Pandora no pudo evitar sonreír ante el gesto de sus hermanos, le alegraba el hecho de estar de nuevo los tres juntos, asi que no tardo en unírseles en un múltiple abrazo. El pequeño felino veía la escena y camino hasta escabullirse entre los pies, encontrando los de su ama, quien lo cargó como si fuera un bebé.

-Quiero ver a Shun- dijo de repente viendo a sus hermanos que la miraban con sorpresa.

-June, te das cuenta que si papá te descubre.. no tengo idea de lo que haría- Pandora pensó bien sus palabras que ahora sonaban con temor -Se que no sería la primera vez que haces esto pero la situación ahorita es de sumo cuidado, papá podría entrar en cualquier momento- explicaba mirando a su hermana temiendo lo que pudiera ocurrirle por sus hechos.

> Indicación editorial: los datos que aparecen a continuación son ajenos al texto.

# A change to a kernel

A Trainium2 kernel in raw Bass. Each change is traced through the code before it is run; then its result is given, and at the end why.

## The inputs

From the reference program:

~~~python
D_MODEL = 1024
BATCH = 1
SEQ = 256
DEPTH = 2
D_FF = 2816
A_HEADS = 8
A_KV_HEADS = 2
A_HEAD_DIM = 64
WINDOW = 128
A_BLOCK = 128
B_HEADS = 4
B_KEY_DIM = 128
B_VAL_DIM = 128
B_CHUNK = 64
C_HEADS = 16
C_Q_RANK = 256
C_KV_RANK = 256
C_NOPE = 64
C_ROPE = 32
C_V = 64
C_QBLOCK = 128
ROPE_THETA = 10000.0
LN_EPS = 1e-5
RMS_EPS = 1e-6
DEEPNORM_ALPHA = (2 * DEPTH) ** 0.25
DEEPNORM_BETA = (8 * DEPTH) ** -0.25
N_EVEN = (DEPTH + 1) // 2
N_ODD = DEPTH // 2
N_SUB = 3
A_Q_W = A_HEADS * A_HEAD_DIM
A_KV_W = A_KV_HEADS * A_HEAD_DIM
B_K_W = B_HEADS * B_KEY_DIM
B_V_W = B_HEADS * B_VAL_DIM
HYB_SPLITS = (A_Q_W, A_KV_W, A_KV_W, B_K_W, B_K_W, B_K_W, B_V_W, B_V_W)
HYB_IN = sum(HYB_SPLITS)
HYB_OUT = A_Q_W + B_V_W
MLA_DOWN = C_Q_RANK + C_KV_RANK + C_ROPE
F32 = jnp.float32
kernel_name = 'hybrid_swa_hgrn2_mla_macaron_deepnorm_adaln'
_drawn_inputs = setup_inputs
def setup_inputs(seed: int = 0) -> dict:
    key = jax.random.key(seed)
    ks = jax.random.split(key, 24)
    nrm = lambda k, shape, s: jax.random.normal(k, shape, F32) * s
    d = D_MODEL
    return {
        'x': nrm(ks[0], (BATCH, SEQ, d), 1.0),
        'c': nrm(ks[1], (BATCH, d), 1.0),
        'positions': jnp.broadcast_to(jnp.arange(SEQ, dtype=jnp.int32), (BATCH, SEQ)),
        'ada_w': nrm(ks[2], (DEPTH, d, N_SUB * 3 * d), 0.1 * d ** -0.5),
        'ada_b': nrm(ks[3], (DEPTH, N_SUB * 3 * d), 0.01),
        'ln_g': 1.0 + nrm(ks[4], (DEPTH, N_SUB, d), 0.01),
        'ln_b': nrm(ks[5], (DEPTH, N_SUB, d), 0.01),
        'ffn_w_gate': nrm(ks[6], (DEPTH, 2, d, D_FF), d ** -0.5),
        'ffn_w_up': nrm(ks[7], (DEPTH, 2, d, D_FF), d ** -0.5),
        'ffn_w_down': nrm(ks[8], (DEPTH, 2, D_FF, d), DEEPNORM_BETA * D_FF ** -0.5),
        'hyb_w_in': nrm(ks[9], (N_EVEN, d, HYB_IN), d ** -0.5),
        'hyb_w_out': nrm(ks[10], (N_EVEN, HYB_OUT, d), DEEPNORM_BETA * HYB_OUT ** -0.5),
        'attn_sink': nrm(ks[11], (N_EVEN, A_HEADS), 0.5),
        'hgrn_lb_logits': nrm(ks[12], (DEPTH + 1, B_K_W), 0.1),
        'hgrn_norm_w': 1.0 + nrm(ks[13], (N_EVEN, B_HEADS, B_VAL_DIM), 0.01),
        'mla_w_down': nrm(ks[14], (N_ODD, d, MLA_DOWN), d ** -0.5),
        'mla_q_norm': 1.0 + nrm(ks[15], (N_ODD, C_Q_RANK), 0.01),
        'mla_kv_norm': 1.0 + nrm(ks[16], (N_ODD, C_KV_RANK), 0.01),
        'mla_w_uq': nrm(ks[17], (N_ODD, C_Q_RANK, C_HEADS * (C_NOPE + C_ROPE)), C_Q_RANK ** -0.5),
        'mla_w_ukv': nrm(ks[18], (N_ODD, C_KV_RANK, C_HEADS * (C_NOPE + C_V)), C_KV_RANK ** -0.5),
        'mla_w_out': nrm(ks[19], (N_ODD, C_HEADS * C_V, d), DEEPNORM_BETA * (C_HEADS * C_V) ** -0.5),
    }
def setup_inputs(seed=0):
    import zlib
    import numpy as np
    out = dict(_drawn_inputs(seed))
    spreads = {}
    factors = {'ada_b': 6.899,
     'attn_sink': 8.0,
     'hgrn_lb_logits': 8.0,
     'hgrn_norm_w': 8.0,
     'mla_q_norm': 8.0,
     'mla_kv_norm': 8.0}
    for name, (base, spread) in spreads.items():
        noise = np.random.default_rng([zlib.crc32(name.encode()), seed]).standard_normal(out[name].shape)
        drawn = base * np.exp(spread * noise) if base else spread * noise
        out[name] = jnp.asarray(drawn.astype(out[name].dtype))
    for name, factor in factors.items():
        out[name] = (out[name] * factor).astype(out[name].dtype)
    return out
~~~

-Por favor, no sé cómo dejaron a Shun esos animales que se hacen llamar guardaespaldas-

-Aun así, es peligroso-

-Hmm... ¿Y si me quedo en tu habitación cuidando que no entre nadie?- preguntó con calma Hades, cualquier cosa que pudiera hacer para que su hermana no estuviera triste valía mas es ese momento.

-¿Enserio harías eso?- June abrió sus ojos de felicidad y sorpresa. Hades sonrió, le parecía ver a su pequeña hermanita cuando quería caramelos.

-Si, después de todo, no creo que se atreva a entrar aquí pasadas las once- dijo manteniendo la misma calma.

Pandora parecía estar al borde del suspenso. De los tres, era la que mas temor le tenía a su padre pero estaba dispuesta de igual manera a ayudar a su hermana, pensaba en que no quería que June sufriera el mismo futuro igual que ella.

-Esperen- dijo secamente mirándolos a los dos -Creo que será mejor que yo me quede aquí durante la noche, no sería la primera vez que acompaño a June o le guardo este secreto, además Hades, tu acabas de llegar, lo mejor es que descanses- su expresión había cambiado de seria a una de diversión.

-Gracias Pandora- sonrió June mirando a su hermana quien le dedico una suave sonrisa de vuelta.

-Bueno creo que deberíamos ir a sentarnos de nuevo, el chocolate se enfría- Hades miró las tazas sobre la pequeña mesa, avanzando hasta quedar sentado de nuevo junto a June y Pandora que lo siguieron.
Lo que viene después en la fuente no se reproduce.